**WORK ORDER**. Take the entries below and print only the lines from the one with "- TensorE sets" through the one with "- The new splits", exactly as they stand, both ends included.

──────

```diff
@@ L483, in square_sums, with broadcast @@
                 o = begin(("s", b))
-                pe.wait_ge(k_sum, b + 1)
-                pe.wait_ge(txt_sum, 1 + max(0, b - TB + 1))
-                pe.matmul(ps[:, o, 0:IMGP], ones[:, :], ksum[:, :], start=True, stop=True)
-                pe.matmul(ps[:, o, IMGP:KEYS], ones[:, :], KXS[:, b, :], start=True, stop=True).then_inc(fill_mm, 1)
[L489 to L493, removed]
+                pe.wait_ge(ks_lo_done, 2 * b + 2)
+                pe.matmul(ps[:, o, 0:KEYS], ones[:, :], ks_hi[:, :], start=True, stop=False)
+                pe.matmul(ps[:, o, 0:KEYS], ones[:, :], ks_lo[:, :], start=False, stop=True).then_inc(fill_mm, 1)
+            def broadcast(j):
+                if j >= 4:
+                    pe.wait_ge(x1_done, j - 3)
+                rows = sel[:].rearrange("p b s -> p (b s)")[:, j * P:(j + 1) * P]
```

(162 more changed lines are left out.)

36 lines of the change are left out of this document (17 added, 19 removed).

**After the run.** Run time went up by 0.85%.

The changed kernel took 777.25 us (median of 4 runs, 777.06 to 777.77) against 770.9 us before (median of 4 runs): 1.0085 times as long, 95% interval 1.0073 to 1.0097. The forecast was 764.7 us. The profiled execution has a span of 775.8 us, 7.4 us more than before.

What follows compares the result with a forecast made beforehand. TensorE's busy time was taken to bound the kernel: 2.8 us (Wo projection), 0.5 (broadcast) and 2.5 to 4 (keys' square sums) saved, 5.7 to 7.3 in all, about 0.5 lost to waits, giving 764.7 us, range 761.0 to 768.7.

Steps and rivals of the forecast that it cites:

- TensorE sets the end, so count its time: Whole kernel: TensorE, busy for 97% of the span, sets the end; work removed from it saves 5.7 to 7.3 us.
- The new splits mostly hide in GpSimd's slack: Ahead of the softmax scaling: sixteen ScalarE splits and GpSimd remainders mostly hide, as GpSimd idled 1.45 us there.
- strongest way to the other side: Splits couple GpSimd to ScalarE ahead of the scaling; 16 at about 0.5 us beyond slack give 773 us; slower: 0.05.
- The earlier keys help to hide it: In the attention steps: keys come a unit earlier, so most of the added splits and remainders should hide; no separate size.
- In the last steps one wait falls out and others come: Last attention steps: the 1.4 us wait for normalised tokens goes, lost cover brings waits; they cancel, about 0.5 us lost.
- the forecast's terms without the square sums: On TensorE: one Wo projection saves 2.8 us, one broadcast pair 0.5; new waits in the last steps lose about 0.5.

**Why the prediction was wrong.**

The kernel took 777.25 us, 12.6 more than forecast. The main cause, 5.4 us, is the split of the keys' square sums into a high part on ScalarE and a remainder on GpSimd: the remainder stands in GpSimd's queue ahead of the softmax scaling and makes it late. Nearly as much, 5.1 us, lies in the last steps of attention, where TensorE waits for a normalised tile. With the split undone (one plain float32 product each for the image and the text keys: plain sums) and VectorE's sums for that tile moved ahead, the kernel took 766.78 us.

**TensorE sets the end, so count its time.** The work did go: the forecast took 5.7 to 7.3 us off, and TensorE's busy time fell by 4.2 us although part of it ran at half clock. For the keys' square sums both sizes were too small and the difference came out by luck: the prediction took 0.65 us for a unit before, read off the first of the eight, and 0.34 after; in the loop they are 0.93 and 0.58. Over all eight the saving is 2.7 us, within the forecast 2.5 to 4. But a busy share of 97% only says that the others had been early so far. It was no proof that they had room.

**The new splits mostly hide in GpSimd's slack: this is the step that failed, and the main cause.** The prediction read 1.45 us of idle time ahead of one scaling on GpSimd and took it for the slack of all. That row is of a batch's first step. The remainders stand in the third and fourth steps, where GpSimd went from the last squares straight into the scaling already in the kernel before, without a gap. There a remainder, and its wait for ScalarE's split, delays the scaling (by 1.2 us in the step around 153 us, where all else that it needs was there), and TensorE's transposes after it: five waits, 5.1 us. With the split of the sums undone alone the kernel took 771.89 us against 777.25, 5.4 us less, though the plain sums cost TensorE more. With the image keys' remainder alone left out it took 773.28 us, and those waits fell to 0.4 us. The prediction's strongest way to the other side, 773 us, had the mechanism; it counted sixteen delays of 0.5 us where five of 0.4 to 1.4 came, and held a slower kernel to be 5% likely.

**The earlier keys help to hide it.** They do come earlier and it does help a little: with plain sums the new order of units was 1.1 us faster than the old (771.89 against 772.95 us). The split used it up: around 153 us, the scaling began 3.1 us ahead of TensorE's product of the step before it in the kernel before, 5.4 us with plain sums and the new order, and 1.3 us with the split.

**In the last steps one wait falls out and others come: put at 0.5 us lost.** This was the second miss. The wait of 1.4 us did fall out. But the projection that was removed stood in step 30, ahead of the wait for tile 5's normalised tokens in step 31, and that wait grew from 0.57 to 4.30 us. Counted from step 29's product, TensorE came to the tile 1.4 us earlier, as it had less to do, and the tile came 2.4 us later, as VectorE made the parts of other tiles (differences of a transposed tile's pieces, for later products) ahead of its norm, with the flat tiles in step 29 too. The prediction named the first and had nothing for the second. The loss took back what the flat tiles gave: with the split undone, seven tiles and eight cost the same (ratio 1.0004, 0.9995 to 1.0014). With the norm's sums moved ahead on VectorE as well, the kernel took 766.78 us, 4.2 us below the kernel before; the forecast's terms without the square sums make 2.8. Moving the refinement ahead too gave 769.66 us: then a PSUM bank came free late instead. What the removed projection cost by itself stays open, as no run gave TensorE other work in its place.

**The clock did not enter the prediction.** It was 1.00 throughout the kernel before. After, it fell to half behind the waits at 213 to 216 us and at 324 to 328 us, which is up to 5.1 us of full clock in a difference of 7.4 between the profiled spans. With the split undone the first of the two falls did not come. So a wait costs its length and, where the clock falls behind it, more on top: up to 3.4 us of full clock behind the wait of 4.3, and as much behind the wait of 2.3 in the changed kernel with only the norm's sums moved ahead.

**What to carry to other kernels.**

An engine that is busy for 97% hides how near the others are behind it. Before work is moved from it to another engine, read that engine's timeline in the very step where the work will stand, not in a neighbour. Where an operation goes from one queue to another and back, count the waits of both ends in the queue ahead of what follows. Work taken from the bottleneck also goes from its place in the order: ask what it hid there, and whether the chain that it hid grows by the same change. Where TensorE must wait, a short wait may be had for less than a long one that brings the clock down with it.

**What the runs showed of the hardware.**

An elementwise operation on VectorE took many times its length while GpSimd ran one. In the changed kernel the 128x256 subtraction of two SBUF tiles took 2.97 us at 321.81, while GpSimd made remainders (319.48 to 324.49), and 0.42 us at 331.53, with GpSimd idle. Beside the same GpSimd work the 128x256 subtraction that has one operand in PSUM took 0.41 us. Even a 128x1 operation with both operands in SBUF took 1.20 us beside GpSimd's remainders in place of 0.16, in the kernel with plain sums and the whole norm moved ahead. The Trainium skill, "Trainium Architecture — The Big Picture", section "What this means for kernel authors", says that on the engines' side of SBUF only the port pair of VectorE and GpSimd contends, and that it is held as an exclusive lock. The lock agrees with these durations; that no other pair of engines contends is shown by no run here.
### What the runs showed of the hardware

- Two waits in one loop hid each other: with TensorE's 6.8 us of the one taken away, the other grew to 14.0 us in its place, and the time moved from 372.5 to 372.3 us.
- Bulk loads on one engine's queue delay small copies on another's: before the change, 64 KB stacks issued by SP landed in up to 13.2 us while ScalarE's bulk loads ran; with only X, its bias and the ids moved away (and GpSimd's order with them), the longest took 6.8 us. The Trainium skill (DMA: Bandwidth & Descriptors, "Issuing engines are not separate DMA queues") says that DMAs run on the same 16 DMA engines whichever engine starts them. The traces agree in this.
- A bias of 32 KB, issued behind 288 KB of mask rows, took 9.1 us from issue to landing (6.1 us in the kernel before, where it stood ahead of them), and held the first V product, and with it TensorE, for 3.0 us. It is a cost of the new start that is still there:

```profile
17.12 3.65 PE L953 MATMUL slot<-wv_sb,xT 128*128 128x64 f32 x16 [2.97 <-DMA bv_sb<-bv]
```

──────

**WRITTEN ANSWER**.
- TensorE sets the end, so count its time: Whole kernel: TensorE, busy for 97% of the span, sets the end; work removed from it saves 5.7 to 7.3 us.
- The new splits mostly hide in GpSimd's slack: Ahead of the softmax scaling: sixteen ScalarE splits and GpSimd remainders mostly hide, as GpSimd idled 1.45 us there.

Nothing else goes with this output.